Records from a collection
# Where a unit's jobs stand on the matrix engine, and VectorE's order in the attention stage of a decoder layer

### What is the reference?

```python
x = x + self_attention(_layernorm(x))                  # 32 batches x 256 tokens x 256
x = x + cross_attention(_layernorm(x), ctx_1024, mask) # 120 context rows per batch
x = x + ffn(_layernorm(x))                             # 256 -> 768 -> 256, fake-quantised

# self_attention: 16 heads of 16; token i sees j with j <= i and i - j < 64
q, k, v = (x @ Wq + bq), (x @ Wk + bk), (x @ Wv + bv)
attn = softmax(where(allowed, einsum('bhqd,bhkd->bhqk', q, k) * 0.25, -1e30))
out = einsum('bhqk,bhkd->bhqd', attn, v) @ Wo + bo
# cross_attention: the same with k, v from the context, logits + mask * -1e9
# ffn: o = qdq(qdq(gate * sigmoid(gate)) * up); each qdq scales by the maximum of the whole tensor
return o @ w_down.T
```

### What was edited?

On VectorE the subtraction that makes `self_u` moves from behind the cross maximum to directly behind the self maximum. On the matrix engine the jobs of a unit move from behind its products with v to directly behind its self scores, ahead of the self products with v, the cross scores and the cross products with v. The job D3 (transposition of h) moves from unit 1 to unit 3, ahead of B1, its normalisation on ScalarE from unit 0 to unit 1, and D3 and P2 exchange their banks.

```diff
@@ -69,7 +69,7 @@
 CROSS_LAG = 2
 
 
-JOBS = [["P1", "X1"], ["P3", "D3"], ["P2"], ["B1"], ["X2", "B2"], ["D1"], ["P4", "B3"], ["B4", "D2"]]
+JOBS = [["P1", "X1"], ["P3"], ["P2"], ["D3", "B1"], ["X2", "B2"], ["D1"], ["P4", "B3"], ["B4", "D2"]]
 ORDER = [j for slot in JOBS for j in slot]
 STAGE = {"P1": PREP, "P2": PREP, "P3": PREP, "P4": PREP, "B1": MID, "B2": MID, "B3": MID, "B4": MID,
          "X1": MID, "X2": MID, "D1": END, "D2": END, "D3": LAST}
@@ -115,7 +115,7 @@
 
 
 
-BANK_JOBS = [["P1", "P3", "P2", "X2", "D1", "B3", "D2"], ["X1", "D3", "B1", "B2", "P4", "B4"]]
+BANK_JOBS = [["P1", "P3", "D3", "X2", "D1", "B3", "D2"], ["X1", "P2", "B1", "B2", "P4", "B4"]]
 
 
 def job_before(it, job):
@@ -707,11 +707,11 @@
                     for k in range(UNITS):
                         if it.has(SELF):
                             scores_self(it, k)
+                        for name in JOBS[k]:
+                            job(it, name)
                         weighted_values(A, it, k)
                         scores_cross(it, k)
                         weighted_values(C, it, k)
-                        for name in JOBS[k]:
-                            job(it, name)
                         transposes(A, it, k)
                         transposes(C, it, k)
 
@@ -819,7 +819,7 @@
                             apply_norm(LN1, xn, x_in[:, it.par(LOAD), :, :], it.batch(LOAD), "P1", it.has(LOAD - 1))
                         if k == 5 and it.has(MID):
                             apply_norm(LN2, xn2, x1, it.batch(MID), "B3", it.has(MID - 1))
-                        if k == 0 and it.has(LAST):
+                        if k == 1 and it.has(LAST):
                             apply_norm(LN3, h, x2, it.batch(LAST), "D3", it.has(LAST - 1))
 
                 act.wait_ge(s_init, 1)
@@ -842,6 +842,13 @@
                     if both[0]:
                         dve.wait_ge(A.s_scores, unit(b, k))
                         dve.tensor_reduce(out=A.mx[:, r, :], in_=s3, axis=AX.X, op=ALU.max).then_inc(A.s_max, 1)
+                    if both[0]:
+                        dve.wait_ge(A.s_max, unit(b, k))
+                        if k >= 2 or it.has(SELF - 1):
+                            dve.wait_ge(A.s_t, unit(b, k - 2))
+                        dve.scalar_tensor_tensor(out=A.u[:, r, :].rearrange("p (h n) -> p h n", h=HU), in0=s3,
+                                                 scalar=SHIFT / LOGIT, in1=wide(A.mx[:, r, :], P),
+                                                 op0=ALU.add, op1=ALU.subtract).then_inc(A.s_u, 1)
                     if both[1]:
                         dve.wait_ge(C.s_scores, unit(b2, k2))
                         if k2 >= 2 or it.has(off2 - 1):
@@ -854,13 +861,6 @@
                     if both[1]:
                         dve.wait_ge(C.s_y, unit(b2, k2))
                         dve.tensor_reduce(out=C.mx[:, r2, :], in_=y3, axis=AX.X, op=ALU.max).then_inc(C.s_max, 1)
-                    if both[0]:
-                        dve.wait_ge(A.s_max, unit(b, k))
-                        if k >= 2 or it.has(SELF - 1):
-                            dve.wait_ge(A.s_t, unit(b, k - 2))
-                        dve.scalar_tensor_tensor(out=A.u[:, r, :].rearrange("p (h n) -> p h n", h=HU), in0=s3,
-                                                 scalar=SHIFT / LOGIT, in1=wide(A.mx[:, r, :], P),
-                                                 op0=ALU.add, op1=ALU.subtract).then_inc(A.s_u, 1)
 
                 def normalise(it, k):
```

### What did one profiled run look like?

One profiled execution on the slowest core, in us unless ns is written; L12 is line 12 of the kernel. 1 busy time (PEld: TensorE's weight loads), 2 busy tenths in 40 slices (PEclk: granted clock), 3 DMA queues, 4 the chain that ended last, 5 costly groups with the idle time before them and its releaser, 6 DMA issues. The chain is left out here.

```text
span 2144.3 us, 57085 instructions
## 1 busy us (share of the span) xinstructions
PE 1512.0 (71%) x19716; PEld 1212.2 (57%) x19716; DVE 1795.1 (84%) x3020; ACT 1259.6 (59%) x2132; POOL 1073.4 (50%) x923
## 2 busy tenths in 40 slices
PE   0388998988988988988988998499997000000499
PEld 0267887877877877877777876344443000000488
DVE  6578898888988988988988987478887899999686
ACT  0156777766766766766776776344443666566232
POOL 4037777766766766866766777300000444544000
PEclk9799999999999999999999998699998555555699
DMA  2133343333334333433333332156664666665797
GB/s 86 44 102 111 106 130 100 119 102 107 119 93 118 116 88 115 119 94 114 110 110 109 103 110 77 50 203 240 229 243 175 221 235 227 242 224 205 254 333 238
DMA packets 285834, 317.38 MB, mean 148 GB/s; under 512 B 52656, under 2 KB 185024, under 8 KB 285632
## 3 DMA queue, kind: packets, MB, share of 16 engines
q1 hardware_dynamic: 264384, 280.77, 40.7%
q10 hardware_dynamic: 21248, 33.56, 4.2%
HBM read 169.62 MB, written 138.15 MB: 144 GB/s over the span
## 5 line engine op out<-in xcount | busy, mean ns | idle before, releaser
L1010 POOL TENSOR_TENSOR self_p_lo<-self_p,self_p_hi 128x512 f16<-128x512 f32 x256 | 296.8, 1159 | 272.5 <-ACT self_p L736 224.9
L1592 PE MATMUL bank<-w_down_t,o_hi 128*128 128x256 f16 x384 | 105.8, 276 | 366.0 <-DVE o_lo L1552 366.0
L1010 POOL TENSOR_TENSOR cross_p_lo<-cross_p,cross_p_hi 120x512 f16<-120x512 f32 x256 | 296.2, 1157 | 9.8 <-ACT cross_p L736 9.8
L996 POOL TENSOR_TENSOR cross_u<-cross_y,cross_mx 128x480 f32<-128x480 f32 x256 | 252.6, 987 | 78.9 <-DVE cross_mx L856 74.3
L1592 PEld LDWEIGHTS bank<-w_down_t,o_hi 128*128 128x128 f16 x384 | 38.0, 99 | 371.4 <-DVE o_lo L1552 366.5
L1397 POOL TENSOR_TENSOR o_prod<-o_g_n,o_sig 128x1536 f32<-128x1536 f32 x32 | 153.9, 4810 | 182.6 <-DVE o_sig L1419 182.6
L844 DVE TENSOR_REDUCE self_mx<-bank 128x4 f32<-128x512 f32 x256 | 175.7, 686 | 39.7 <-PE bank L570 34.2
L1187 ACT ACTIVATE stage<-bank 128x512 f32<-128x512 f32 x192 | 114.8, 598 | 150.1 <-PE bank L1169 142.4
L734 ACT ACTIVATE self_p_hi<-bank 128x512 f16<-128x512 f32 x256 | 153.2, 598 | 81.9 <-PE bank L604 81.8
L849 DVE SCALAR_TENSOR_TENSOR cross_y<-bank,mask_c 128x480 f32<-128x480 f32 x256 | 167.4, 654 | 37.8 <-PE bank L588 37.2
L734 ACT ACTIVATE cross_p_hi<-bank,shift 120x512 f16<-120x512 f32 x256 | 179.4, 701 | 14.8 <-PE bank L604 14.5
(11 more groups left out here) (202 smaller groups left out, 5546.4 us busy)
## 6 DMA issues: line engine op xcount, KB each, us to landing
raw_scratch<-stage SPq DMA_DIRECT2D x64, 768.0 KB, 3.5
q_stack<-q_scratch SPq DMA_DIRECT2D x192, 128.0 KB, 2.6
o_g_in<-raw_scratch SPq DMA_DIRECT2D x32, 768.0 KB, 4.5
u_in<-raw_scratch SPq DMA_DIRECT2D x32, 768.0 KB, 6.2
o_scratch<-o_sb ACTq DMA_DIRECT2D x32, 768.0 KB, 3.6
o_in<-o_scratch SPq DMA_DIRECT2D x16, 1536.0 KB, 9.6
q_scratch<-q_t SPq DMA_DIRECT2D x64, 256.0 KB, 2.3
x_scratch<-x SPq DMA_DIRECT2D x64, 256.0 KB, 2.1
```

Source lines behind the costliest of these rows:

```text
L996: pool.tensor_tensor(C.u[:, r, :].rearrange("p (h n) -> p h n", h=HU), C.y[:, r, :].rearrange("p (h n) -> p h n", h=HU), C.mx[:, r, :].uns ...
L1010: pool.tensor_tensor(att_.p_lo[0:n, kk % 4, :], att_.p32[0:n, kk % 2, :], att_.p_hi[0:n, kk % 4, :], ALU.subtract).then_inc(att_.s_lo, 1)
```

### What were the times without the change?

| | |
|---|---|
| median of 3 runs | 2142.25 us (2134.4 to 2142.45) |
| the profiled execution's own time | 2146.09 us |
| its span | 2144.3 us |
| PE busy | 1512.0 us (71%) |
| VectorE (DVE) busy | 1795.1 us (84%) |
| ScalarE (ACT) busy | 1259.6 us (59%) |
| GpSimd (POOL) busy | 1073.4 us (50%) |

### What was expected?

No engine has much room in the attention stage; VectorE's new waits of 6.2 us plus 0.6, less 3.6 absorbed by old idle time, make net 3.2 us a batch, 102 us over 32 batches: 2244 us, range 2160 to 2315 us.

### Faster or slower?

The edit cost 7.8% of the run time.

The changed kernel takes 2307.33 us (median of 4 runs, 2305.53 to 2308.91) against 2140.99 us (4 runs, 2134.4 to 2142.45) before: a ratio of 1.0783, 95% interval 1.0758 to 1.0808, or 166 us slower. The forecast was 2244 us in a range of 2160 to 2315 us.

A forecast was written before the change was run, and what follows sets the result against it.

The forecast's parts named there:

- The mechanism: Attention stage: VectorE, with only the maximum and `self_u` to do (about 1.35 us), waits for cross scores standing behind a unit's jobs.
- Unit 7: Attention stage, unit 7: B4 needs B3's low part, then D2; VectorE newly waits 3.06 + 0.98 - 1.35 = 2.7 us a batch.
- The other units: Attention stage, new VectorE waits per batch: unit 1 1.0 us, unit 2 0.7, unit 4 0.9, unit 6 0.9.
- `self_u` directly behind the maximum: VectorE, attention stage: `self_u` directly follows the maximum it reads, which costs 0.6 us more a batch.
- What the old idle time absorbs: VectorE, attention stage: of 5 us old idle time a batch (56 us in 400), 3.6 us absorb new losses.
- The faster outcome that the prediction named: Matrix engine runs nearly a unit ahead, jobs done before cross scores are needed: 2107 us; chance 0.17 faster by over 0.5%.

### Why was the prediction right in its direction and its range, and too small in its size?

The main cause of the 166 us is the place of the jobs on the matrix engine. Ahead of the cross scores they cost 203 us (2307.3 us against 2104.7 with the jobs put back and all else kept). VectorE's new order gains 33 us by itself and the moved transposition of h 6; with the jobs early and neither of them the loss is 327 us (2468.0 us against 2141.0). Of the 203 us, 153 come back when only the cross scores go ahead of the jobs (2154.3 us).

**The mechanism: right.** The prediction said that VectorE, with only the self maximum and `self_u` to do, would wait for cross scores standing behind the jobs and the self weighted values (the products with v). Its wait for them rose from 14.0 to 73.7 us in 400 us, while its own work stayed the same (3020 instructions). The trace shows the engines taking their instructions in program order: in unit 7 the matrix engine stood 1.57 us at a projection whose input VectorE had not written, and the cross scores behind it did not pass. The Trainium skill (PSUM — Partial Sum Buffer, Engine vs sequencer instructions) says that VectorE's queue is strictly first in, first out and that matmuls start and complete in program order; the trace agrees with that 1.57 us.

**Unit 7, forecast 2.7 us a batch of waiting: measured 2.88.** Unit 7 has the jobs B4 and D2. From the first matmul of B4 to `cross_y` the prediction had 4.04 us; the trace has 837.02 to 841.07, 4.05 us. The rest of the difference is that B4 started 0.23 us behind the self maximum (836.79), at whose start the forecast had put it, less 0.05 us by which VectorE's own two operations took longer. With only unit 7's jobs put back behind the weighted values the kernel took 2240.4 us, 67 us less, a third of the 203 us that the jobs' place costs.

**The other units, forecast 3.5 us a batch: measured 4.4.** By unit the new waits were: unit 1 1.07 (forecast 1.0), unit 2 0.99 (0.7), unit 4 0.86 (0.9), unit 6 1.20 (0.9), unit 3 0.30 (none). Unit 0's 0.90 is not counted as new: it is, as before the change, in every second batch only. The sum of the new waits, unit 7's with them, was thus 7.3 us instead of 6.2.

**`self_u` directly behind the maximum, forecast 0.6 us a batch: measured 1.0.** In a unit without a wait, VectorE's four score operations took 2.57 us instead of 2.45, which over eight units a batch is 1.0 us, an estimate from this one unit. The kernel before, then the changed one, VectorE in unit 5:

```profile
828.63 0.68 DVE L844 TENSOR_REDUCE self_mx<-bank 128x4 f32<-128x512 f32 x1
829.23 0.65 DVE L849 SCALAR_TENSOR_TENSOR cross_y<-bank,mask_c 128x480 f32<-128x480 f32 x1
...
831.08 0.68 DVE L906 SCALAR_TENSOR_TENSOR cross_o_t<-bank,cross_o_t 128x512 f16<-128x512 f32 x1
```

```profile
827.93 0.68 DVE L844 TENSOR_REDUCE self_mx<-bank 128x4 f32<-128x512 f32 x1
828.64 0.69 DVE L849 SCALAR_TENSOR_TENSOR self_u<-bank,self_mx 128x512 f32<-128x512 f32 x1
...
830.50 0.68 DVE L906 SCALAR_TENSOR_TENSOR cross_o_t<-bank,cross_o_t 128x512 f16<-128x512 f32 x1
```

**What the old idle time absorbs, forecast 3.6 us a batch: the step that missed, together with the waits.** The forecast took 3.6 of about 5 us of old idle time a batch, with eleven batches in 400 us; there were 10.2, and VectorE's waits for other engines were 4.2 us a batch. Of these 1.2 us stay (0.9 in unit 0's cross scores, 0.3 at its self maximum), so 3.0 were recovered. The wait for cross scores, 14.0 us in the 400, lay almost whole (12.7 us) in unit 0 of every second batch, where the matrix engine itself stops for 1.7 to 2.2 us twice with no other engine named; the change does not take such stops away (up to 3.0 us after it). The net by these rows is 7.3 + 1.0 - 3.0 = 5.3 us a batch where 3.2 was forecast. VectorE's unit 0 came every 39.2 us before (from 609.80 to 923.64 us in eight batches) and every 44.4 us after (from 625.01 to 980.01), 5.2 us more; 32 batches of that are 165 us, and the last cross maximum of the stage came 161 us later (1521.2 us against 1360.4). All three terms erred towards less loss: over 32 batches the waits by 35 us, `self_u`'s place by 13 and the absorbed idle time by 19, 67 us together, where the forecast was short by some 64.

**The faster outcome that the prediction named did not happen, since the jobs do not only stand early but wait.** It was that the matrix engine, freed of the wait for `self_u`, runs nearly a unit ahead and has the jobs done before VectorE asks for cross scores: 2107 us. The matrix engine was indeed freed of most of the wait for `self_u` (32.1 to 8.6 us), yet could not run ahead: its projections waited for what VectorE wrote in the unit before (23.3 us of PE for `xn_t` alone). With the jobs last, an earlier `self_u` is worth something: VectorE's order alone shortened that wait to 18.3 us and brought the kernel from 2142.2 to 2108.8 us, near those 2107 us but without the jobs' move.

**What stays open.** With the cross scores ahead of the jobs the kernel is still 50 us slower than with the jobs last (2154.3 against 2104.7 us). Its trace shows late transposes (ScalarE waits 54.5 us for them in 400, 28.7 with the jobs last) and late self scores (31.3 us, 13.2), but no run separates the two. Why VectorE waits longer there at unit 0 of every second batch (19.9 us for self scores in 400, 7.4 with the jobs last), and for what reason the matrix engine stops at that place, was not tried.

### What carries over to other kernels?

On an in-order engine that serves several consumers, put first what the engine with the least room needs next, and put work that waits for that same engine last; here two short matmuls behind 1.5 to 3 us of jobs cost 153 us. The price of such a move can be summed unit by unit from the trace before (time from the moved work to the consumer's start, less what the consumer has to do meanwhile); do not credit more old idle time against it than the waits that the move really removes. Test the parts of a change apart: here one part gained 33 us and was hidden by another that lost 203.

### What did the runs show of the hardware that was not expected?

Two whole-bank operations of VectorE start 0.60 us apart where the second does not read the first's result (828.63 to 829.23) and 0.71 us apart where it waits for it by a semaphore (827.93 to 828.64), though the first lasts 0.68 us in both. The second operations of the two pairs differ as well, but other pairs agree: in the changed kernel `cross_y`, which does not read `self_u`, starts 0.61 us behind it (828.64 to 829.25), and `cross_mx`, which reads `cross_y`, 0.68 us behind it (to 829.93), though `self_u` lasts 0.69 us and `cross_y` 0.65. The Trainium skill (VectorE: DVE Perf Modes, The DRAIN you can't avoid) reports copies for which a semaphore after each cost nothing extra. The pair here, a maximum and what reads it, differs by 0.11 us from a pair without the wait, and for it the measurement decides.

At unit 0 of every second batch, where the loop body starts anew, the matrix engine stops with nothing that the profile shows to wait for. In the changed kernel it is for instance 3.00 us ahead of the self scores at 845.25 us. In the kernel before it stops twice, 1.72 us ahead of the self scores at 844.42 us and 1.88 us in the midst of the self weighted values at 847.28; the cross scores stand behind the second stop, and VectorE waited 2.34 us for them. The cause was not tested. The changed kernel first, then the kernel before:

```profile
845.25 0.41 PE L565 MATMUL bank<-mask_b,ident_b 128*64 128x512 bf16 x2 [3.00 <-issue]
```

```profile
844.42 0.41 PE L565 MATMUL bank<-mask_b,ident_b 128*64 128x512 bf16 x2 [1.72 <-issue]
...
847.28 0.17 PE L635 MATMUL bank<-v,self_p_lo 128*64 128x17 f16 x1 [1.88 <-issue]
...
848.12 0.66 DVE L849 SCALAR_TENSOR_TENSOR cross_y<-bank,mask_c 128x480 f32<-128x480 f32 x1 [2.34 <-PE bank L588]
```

## [What is needed]
Every line of the data above that includes "xcount" should be listed.

## [Reply to the task]
## 5 line engine op out<-in xcount | busy, mean ns | idle before, releaser
## 6 DMA issues: line engine op xcount, KB each, us to landing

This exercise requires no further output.